- _THE PROBLEM_
Search the material for the word "gains" and copy each line that holds it.
*** Begin section ***
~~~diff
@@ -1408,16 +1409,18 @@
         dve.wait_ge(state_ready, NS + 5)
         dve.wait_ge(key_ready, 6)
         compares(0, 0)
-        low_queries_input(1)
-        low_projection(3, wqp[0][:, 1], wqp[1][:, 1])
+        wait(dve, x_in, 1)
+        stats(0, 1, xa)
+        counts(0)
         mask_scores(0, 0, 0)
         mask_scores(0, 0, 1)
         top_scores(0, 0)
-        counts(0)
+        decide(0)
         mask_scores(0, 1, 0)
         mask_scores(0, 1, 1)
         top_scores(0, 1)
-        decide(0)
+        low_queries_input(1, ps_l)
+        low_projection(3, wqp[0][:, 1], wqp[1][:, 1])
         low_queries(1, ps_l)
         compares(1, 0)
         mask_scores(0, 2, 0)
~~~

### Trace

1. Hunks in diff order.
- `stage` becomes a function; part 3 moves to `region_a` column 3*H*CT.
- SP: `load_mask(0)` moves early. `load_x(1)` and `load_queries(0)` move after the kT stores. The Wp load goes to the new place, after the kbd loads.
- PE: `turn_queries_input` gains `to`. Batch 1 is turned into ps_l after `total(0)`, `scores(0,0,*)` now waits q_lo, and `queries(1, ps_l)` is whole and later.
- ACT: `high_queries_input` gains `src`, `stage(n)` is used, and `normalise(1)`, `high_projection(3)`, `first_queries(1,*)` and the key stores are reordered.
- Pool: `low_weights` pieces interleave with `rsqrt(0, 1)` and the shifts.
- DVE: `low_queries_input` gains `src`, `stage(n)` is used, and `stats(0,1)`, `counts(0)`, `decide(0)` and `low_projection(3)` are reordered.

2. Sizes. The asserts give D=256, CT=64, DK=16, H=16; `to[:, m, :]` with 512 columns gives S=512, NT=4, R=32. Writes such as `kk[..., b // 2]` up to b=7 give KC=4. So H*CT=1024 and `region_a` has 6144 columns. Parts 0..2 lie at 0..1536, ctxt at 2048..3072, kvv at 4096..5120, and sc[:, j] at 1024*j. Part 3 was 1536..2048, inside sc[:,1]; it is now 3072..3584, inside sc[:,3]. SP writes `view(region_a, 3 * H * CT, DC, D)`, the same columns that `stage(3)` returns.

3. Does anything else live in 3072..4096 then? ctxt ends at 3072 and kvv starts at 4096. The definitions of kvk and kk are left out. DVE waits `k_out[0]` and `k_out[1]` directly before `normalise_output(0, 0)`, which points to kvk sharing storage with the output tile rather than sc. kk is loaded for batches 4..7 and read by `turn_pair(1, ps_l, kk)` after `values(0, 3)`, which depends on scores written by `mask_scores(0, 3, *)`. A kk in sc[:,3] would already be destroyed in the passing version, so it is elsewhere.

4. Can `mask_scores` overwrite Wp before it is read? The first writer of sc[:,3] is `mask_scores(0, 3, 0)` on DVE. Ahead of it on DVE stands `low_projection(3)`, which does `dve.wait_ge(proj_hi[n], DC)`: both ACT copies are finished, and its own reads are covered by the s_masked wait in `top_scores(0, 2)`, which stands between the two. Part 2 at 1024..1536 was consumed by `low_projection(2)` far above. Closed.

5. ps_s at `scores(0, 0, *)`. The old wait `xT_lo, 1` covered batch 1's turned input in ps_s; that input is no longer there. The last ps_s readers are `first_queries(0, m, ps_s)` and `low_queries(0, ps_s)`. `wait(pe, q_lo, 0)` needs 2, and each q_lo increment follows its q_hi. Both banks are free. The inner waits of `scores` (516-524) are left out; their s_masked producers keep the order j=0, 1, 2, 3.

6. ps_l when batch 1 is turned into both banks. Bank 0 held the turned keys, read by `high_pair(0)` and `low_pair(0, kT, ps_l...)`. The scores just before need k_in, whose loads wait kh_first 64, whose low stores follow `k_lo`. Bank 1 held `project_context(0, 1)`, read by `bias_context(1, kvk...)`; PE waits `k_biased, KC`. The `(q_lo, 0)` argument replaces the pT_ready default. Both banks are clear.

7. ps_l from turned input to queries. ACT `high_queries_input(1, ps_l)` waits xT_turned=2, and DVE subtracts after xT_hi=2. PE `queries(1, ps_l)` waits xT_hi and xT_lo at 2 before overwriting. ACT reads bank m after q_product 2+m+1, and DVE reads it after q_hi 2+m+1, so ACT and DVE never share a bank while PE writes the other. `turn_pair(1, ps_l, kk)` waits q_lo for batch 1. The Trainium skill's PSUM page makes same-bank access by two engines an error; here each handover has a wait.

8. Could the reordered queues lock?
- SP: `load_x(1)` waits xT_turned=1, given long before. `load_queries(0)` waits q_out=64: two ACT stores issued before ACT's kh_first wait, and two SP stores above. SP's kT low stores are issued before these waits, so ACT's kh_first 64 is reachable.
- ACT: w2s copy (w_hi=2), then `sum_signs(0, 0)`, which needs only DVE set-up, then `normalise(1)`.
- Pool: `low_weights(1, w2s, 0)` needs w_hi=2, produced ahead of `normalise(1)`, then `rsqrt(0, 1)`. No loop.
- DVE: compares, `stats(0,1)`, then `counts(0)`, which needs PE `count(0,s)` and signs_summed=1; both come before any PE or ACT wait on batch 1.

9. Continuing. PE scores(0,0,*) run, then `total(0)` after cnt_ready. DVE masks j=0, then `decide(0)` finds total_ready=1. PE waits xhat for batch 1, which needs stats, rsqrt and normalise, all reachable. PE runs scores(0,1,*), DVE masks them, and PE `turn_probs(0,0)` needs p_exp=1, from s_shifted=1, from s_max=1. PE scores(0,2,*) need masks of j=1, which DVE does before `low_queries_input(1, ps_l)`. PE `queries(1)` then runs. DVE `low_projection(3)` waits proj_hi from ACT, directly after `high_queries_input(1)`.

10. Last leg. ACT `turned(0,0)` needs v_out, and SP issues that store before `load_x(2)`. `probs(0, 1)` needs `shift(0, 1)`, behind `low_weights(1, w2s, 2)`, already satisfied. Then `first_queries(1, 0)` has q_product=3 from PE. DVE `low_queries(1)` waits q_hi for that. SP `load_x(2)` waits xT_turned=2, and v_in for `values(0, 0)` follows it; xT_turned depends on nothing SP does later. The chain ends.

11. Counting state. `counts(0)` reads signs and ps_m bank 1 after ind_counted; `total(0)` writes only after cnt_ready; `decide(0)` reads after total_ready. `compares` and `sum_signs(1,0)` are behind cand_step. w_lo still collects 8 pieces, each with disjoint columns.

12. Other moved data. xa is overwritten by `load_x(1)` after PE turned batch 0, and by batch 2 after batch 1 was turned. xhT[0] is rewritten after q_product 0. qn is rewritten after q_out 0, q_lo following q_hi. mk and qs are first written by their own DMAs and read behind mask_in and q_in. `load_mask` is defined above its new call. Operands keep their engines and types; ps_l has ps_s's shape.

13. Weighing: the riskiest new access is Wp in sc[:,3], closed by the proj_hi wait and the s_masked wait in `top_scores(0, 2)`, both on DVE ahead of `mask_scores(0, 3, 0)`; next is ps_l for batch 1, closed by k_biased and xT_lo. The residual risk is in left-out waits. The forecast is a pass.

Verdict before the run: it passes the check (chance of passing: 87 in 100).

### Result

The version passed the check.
*** End section ***
- _OUTPUT FOR THIS TASK_
- PE: `turn_queries_input` gains `to`. Batch 1 is turned into ps_l after `total(0)`, `scores(0,0,*)` now waits q_lo, and `queries(1, ps_l)` is whole and later.
- ACT: `high_queries_input` gains `src`, `stage(n)` is used, and `normalise(1)`, `high_projection(3)`, `first_queries(1,*)` and the key stores are reordered.
- DVE: `low_queries_input` gains `src`, `stage(n)` is used, and `stats(0,1)`, `counts(0)`, `decide(0)` and `low_projection(3)` are reordered.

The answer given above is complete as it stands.